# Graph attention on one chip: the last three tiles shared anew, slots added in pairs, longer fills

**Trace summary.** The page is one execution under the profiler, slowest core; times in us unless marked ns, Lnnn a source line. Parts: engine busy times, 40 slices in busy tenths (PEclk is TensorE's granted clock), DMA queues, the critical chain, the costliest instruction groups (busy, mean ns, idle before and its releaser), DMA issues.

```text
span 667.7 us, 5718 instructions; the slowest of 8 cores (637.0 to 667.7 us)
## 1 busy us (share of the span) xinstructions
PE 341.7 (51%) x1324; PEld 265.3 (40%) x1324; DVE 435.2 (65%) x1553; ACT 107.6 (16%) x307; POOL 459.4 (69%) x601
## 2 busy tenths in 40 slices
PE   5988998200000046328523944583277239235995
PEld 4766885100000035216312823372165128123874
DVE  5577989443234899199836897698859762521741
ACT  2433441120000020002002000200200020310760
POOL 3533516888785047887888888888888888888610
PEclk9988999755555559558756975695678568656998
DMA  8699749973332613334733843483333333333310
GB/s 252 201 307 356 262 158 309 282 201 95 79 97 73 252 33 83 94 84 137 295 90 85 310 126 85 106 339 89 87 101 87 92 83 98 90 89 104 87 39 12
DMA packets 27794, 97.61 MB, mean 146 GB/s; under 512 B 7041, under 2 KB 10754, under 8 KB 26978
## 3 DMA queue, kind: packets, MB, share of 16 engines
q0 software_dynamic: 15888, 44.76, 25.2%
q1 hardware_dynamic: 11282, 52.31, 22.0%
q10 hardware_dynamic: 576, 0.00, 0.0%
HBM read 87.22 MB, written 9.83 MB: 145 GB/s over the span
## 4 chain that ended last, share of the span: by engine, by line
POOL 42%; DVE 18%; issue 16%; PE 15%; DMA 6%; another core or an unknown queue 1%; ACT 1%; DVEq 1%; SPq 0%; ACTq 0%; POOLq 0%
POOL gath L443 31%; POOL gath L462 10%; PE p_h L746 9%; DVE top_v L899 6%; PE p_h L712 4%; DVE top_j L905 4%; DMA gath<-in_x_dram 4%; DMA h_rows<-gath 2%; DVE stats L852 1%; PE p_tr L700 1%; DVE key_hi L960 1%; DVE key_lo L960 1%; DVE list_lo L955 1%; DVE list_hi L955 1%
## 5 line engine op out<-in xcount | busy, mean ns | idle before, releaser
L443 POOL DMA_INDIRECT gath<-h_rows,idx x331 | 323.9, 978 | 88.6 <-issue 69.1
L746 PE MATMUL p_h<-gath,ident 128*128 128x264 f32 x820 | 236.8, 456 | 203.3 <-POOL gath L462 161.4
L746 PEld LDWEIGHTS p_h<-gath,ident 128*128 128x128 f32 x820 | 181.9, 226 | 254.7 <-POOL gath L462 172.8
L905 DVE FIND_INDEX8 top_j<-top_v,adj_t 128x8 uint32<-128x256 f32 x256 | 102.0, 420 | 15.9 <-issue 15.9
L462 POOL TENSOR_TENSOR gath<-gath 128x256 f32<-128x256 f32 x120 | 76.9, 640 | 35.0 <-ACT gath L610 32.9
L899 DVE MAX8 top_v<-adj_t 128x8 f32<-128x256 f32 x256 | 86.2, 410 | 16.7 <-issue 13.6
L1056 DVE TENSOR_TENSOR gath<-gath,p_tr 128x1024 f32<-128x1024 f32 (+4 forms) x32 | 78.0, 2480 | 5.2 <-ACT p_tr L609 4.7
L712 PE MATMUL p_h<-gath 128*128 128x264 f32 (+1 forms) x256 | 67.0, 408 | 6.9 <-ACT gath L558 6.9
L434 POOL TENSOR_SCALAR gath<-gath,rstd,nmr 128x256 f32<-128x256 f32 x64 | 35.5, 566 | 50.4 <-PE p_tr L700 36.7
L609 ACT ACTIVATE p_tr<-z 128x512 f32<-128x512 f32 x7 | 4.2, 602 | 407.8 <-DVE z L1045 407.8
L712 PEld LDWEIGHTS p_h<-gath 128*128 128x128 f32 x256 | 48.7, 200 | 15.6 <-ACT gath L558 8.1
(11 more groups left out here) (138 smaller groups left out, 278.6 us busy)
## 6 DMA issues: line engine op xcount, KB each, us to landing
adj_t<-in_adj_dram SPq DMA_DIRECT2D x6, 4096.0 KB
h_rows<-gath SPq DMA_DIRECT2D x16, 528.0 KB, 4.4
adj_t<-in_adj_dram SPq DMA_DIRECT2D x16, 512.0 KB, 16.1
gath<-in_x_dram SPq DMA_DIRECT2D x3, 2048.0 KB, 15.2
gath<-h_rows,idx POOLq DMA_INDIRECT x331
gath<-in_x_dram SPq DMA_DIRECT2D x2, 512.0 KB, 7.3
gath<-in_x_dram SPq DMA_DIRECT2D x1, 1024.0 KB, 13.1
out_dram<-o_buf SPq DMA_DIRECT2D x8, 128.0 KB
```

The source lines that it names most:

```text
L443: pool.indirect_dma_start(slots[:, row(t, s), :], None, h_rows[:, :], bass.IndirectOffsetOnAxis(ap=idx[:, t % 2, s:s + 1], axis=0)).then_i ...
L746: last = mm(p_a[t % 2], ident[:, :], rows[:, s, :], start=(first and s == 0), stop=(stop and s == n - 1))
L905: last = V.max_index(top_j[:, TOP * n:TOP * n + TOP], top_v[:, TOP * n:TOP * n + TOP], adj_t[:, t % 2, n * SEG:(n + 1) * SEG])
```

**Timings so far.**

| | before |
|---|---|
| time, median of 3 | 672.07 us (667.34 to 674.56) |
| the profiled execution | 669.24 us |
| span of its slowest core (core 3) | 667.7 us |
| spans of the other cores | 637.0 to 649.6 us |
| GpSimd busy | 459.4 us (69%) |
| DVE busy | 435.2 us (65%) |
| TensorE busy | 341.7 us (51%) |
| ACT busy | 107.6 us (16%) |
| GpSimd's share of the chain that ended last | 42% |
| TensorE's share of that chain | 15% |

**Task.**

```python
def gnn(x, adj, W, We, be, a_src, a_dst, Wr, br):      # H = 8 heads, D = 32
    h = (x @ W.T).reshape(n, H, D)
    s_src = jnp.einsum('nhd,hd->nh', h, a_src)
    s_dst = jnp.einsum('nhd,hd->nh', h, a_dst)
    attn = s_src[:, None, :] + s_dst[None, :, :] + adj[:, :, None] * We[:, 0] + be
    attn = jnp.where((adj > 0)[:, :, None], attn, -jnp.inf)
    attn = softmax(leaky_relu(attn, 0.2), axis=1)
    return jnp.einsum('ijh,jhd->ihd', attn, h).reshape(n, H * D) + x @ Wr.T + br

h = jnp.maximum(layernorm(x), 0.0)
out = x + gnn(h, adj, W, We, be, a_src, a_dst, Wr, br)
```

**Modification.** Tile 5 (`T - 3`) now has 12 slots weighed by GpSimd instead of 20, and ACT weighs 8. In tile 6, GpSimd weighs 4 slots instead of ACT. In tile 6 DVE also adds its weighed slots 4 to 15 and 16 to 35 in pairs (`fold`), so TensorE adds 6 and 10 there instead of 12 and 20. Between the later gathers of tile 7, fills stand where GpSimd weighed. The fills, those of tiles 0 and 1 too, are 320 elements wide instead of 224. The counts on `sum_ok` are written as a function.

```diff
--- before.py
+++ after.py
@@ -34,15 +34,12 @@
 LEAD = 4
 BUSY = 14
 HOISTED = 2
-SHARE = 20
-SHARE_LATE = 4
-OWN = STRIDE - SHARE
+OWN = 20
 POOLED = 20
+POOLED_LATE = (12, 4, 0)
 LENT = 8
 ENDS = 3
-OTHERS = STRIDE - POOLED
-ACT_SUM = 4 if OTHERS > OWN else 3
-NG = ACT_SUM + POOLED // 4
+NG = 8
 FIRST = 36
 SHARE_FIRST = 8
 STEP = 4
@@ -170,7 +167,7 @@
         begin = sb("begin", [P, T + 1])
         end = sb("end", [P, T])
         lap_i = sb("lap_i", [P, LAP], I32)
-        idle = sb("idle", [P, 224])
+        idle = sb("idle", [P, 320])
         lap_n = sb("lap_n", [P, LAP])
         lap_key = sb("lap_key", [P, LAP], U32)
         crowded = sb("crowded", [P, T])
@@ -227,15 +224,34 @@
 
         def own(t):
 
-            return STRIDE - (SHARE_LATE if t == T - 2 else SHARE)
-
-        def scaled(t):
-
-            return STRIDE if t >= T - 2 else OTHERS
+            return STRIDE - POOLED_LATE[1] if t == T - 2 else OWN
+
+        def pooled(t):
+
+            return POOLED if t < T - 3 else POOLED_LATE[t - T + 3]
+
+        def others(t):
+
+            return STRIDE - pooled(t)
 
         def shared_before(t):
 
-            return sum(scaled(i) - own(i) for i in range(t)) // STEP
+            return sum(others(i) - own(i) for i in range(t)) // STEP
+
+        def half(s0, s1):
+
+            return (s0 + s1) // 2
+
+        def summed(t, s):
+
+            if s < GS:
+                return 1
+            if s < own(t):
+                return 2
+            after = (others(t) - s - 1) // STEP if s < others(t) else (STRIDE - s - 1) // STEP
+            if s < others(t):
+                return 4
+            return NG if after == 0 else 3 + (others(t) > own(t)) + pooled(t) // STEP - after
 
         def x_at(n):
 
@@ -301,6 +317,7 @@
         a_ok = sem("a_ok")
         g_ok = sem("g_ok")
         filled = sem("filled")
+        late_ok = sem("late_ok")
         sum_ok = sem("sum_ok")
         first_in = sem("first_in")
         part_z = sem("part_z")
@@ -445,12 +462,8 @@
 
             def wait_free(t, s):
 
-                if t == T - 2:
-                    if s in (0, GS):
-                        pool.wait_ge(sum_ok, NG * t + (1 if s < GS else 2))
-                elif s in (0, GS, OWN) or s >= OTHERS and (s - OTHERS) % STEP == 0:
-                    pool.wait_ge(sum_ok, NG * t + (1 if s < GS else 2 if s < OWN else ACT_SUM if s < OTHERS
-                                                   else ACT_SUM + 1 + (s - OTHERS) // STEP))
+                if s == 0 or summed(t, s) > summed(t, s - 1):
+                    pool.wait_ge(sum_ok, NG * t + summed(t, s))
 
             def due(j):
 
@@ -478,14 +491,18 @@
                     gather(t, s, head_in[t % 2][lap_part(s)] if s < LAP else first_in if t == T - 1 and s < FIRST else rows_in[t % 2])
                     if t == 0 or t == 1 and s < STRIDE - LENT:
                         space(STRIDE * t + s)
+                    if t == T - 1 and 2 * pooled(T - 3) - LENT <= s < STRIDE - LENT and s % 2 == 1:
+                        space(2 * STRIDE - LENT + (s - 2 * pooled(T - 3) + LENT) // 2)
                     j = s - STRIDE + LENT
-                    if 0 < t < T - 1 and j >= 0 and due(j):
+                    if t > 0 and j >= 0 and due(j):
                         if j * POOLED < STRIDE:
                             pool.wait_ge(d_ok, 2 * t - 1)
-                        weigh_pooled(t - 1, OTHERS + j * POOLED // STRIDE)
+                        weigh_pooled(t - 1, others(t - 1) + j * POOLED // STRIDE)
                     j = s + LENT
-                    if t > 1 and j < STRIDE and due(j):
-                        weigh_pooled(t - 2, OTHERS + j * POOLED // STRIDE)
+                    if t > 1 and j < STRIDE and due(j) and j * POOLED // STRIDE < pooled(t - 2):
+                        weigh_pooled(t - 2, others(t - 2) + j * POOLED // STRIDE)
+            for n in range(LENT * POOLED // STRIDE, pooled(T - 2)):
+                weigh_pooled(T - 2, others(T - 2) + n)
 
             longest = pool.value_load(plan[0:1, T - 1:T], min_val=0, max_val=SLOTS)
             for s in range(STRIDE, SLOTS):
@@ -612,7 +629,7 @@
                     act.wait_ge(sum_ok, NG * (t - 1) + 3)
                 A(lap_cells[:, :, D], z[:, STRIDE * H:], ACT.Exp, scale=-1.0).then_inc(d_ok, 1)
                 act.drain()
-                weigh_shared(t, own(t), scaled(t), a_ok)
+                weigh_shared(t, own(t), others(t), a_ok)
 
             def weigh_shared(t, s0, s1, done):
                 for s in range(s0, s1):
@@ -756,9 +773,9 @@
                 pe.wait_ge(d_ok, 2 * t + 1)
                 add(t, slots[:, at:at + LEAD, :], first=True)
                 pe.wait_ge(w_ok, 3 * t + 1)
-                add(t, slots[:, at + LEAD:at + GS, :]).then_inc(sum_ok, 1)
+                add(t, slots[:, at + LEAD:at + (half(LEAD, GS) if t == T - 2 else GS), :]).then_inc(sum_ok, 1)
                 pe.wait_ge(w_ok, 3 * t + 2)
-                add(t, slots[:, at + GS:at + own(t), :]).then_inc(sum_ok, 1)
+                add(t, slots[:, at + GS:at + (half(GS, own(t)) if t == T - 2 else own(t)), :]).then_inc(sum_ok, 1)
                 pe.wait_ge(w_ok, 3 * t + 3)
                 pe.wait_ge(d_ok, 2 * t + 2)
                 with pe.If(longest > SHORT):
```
------------------------------------------------
Problem details: Exactly how many lines of the listing above hold the word "after"? Give the number alone.

Exercise result: 3